Los textos literarios reunidos bajo el título Don de febrero se halla compuesto por prosas, crónicas, ensayos, artículos periodísticos y dos cuentos. Se trata por lo tanto de una obra que alberga composiciones de diversos géneros que fueron cultivados por López Velarde como parte de su hacer literario, los cuales se encuentran en las Obras de José Luis Martínez con casi todo lo conocido de López Velarde hasta 1971.

La escuela de Angelita

Mal se ve en Guanajuato, en Michoacán y en Querétaro, que los niños de calidad vayan a estudiar las primeras letras a una escuela de hombres. Eso se queda para los párvulos plebeyos. Los niños principales concurren a una escuela de mujeres. En tal costumbre hay, quizá, un gentil acierto de la sociedad provinciana. Se gradúa todo un camino que arranca de los brazos maternales y concluye en la áspera cátedra de un áspero maestro de instrucción cívica. No deja de ser brusco arrancar de la familia a un personaje de seis años para soltarlo, de golpe y porrazo, frente a un dómine pedante, frecuentemente de melena y generalmente de folletín. Una maestra y unas condiscípulas equivalen, en cambio, a un suave y lucido factor de educación. ¿Sabemos, acaso, lo que Anatole France, nuestro fetiche, debe a las enseñanzas de Mademoiselle Lefort? Mademoiselle Lefort, sin duda, regó la tierra que había de nutrir los laureles del frágil y formidable poeta de El libro de mi amigo y de El crimen de Silvestre Bonnard. En realidad, las mujeres deberían estar siempre aleccionándonos.

En la escuela de Angelita, nos aleccionaban ella y sus hermanas Petrita y Lola.

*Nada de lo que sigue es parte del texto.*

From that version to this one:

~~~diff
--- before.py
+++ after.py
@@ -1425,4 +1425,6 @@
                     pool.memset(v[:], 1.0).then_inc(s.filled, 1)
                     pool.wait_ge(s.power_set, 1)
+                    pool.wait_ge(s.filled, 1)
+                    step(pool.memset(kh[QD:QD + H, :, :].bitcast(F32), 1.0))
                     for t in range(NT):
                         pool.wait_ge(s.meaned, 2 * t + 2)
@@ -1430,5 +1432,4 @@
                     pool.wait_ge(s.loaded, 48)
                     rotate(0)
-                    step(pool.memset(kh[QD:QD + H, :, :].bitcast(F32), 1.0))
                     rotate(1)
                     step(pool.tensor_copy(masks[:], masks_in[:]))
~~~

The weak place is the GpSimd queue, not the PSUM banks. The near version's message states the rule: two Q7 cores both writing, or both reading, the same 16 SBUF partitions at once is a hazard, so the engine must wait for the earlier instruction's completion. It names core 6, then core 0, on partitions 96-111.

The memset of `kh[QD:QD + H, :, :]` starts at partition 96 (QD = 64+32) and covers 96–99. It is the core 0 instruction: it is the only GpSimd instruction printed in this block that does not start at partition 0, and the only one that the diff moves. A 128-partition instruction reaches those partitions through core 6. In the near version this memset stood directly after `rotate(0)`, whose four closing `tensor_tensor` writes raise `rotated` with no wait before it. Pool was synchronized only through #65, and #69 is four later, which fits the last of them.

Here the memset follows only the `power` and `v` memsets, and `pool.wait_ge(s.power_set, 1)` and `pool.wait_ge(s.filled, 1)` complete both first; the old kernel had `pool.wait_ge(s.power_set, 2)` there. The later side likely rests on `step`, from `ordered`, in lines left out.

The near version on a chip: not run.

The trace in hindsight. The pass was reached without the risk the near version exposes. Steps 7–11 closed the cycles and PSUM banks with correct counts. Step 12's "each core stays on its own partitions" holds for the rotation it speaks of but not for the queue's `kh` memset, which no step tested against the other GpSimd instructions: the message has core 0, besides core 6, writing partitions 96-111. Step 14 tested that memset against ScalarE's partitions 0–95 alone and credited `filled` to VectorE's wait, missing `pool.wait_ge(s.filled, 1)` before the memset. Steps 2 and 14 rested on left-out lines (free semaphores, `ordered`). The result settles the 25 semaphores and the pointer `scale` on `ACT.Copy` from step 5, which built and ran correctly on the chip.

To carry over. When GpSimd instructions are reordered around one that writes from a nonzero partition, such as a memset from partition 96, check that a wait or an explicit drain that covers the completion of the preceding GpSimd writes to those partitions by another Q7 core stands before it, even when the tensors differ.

Angelita representaba la modernización; Petrita, justificando su nombre, ejercía el mando con dureza y nos pellizcaba y nos tiraba de las orejas, para arriba, para arriba, obligándonos a pararnos sobre la punta de los zapatos; Lola gobernaba sin dictadura y sin amabilidad, por lo cual no la envolvía la opinión pública ni en cariño ni en rencores. En la escuela de Angelita, la minoría de los hombres (perdón por lo pretensioso de la palabra) nos codeábamos con las muchachas más bellas de la capital de aquel Estado.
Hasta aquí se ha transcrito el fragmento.